Published in final edited form as: J Am Soc Hypertens. 2013 Jul 23;7(6):10.1016/j.jash.2013.06.004. doi: 10.1016/j.jash.2013.06.004

Characteristics, drug combinations and dosages of primary care patients with uncontrolled ambulatory blood pressure and high medication adherence

Larissa Grigoryan 1,*, Valory N Pavlik 1, David J Hyman 1
PMCID: PMC3883386  NIHMSID: NIHMS502126  PMID: 23890931

Abstract

Most studies on the prevalence and determinants of resistant hypertension (RH) do not account for white coat hypertension, medication non-adherence, or use of suboptimal treatment dosages. We studied the characteristics, drug combinations, and dosages of patients on at least three antihypertensives of different classes who had uncontrolled blood pressure on 24-hour ambulatory blood pressure monitoring and high medication adherence measured by electronic monitoring. The data were collected as part of the baseline measures of a hypertension control trial. Of 140 monitored primary care patients, all with uncontrolled office blood pressure, 69 (49%) were on at least three antihypertensives of different classes. Of these 69, 15 (22%) were controlled on ambulatory blood pressure monitoring, 20 (29%) were uncontrolled and non-adherent, leaving only 34 (49%) adherent to their medications and having uncontrolled ambulatory hypertension (uncontrolled RH). Thirty-one (91%) of the 34 uncontrolled RH patients were prescribed a diuretic, of which 24 were on hydrochlorothiazide 25 mg. Less than half of the patients on angiotensin-converting enzyme inhibitor, angiotensin receptor blocker, or calcium channel blocker were prescribed maximal doses of these agents. Half of the RH can be attributed to white coat effect and poor medication adherence, and all of the remaining patients were on apparently suboptimal drug combinations and/or dosages. Primary care physicians need to be educated regarding the optimal treatment of RH.

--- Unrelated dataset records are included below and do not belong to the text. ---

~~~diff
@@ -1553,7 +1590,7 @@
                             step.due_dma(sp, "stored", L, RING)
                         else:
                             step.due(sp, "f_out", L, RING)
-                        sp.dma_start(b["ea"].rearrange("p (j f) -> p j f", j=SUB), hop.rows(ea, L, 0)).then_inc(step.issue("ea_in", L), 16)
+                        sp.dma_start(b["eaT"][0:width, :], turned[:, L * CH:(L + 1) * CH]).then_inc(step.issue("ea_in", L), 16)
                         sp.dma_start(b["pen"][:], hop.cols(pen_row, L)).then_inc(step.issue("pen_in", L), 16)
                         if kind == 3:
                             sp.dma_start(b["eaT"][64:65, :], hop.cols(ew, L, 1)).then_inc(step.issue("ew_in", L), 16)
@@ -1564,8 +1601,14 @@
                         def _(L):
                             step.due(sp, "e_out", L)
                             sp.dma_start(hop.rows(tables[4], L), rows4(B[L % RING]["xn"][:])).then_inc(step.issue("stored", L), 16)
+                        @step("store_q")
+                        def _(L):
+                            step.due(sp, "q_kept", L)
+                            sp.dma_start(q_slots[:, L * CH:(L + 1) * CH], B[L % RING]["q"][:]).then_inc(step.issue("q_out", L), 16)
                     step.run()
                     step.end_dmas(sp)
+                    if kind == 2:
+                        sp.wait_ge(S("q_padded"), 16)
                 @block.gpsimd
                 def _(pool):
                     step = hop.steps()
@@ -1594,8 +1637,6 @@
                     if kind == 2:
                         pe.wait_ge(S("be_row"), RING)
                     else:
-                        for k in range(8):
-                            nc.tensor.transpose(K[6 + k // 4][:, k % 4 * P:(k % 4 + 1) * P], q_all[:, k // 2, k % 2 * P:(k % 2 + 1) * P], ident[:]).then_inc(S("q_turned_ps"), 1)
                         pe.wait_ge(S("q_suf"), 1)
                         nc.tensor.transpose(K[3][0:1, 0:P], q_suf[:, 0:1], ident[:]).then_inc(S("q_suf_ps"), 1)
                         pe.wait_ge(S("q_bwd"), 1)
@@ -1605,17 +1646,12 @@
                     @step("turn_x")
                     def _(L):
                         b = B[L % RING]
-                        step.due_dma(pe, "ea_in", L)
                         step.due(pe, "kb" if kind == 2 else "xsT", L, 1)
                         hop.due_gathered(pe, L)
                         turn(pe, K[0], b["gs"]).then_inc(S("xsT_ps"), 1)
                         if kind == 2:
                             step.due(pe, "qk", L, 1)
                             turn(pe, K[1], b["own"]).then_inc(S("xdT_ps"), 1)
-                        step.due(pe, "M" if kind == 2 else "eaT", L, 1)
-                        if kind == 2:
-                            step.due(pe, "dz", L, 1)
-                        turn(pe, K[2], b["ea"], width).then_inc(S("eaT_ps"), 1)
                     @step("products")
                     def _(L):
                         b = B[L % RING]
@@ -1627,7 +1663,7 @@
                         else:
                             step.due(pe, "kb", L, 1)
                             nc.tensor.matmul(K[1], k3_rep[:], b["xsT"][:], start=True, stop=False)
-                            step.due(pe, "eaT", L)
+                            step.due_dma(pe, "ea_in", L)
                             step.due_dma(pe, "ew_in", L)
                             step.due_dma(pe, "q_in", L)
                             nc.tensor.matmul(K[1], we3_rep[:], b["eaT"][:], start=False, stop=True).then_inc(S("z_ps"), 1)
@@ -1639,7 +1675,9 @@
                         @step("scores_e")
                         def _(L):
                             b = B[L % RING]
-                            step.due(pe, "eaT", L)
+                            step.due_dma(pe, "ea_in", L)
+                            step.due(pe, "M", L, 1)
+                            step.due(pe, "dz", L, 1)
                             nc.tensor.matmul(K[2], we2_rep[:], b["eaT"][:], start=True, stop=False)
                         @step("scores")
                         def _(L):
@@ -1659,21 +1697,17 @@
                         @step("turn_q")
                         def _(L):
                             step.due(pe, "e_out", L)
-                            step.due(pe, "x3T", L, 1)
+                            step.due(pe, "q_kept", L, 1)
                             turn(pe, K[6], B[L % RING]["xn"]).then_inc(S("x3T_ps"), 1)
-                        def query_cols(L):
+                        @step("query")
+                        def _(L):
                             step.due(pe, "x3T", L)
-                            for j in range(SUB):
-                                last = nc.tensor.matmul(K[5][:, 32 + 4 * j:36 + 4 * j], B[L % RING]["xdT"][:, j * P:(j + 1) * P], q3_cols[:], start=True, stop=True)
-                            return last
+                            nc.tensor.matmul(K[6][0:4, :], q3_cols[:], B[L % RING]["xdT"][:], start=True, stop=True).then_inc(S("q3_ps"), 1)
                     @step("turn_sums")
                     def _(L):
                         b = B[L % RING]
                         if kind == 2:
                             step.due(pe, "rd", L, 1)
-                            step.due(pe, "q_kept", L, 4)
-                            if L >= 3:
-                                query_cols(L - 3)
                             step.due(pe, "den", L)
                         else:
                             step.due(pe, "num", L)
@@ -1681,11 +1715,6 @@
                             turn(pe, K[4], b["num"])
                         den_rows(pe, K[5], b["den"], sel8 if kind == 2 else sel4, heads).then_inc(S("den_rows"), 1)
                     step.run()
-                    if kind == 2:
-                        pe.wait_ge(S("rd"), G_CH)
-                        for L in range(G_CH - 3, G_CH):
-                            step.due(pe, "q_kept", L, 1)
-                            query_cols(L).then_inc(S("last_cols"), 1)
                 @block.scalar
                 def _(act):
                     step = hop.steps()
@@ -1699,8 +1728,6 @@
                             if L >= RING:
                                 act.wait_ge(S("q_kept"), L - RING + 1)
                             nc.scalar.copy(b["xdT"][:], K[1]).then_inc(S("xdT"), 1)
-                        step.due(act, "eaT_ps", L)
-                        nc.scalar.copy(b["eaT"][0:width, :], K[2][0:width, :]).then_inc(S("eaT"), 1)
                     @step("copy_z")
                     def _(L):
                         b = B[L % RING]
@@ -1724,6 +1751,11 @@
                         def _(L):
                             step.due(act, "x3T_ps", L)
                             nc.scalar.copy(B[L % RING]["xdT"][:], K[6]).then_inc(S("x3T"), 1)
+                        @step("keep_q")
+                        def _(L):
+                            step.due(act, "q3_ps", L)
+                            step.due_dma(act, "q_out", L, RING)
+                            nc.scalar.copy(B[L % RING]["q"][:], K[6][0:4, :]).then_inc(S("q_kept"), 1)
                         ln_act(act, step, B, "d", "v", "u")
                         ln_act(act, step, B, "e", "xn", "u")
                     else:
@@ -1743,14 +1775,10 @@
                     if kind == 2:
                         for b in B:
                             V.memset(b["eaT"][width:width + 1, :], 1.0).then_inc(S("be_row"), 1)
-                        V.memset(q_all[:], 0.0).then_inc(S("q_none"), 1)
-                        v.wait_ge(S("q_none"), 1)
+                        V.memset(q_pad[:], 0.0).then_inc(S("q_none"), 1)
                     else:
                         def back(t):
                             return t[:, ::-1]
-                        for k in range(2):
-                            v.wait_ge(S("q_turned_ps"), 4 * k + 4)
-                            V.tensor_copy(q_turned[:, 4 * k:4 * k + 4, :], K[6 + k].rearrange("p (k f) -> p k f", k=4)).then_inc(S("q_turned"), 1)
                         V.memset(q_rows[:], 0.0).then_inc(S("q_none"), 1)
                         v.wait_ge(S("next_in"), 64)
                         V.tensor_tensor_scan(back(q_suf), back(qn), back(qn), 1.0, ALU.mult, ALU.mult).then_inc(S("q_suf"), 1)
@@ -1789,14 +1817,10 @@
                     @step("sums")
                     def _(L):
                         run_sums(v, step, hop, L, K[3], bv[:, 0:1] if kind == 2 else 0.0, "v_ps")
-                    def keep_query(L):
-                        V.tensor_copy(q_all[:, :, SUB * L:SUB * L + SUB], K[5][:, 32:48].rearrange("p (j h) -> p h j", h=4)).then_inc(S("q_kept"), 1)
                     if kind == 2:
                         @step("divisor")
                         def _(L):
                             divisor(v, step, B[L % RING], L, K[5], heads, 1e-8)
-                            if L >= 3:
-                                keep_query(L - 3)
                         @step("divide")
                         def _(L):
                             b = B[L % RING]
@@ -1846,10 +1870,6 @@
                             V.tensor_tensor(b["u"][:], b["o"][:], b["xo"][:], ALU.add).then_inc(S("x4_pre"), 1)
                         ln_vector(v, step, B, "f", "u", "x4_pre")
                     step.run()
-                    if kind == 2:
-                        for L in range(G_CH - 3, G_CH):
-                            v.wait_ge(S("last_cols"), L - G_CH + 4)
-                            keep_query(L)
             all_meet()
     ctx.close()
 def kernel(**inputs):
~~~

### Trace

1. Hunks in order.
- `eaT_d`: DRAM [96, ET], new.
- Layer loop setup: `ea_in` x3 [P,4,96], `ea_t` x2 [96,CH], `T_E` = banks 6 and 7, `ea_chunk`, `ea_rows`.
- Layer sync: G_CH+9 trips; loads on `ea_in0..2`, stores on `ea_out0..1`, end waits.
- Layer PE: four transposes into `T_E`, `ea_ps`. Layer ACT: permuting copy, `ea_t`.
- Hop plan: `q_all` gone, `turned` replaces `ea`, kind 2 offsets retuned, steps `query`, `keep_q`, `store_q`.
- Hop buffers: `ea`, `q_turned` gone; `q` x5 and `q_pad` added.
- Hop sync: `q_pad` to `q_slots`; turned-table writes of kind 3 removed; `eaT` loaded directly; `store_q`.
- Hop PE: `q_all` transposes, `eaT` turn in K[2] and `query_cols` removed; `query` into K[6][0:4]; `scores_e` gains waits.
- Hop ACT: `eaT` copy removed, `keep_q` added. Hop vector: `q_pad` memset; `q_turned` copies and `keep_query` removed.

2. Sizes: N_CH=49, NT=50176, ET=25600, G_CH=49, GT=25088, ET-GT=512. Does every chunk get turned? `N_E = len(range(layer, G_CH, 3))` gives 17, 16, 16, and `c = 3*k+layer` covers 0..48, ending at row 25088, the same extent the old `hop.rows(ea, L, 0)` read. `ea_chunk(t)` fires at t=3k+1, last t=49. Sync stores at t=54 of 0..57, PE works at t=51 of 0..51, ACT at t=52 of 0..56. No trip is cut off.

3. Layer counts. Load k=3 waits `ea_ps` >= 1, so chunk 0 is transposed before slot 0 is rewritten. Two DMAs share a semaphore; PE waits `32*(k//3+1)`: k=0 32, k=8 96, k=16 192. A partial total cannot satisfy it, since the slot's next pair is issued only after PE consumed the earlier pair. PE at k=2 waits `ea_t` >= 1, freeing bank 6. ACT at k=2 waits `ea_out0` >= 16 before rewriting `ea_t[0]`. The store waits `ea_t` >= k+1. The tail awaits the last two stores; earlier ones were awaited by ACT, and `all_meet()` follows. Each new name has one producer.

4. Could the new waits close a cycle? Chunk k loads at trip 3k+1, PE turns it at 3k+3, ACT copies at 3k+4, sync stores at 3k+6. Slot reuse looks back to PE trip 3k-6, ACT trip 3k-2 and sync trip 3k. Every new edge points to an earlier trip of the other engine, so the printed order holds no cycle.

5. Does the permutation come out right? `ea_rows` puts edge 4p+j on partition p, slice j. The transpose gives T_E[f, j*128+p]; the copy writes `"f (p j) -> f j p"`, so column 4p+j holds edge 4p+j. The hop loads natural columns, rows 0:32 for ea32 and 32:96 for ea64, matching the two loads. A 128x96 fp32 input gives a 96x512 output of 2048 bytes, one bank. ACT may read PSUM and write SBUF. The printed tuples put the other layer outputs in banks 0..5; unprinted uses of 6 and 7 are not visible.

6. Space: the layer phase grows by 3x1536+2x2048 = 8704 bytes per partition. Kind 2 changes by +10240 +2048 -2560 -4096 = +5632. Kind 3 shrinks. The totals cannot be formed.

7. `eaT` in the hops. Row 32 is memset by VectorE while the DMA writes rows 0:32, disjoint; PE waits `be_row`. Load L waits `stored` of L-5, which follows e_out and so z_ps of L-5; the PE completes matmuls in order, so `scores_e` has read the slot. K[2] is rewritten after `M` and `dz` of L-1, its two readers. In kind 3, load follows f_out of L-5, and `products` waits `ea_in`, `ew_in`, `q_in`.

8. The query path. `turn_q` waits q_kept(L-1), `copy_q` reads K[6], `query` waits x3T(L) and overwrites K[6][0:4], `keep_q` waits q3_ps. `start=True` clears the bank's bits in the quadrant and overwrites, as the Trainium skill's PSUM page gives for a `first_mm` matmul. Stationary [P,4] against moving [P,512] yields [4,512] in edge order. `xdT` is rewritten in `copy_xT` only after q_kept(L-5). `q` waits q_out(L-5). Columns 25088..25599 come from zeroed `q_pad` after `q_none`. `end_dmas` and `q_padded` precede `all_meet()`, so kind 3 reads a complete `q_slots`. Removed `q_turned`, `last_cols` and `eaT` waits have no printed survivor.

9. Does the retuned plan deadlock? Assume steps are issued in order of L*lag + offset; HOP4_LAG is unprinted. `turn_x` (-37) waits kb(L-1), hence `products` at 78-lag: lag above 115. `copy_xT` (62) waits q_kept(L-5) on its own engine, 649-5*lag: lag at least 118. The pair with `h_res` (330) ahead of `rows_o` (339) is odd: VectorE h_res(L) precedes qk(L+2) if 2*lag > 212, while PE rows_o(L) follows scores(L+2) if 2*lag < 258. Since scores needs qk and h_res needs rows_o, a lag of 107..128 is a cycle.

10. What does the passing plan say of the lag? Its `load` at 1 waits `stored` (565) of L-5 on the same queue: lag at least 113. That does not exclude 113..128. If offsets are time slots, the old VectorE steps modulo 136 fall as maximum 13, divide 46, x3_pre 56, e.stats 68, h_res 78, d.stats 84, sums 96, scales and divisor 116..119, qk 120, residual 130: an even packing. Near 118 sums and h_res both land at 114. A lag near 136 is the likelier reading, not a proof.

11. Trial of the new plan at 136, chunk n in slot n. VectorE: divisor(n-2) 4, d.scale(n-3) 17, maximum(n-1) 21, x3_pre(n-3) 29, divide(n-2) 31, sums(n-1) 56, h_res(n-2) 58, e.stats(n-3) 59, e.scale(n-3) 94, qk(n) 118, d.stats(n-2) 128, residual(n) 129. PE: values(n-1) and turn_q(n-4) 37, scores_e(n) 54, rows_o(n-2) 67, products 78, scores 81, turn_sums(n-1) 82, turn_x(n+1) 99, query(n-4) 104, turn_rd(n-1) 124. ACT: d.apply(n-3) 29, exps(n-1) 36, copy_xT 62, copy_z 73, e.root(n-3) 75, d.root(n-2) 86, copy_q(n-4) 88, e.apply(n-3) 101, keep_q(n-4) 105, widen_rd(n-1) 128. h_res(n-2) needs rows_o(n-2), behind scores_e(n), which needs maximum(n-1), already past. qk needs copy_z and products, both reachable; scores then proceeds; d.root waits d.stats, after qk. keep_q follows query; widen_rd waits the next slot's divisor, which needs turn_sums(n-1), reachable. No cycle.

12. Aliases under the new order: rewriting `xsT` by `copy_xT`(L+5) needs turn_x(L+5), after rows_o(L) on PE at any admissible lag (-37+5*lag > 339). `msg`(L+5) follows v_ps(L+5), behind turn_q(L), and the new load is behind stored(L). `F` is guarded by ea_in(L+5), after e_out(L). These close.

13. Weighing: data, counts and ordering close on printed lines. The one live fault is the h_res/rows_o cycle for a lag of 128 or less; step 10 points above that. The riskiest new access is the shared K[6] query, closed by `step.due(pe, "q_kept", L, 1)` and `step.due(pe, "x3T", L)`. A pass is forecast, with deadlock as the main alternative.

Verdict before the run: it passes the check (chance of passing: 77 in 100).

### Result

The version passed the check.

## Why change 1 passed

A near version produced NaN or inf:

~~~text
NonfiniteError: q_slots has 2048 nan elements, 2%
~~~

Keywords: Resistant hypertension, white-coat hypertension, medication adherence, electronic monitoring, drug dosage

Introduction

Resistant hypertension (RH), defined as blood pressure (BP) that remains above goal in spite of the concurrent use of three antihypertensive agents of different classes, is an important clinical problem.1 Patients with RH have high cardiovascular risk and high prevalence of target organ damage.2 The prevalence of RH has been reported to range from 12% to 15% in the treated hypertensive population.3,4 However, most studies on the prevalence and determinants of RH do not account for white coat hypertension,3,58 poor medication adherence (MA),3,4,7,9,10 or use of suboptimal treatment dosages.3,4,69,11 In a recent study including a large cohort of treated hypertensive patients from the Spanish Ambulatory Blood Pressure Monitoring (ABPM) registry, 37.5% of RH patients had normal 24-hour BP.9 Therefore, a considerable number of RH patients have a “white coat syndrome” and do not have true RH. Another group of patients that should be excluded are those with poor MA. Poor MA, an important cause of poor BP control,12 is common in treated hypertensives.13,14 Finally, patients with suboptimal drug combinations and/or dosages should not be included in the group of true RHs.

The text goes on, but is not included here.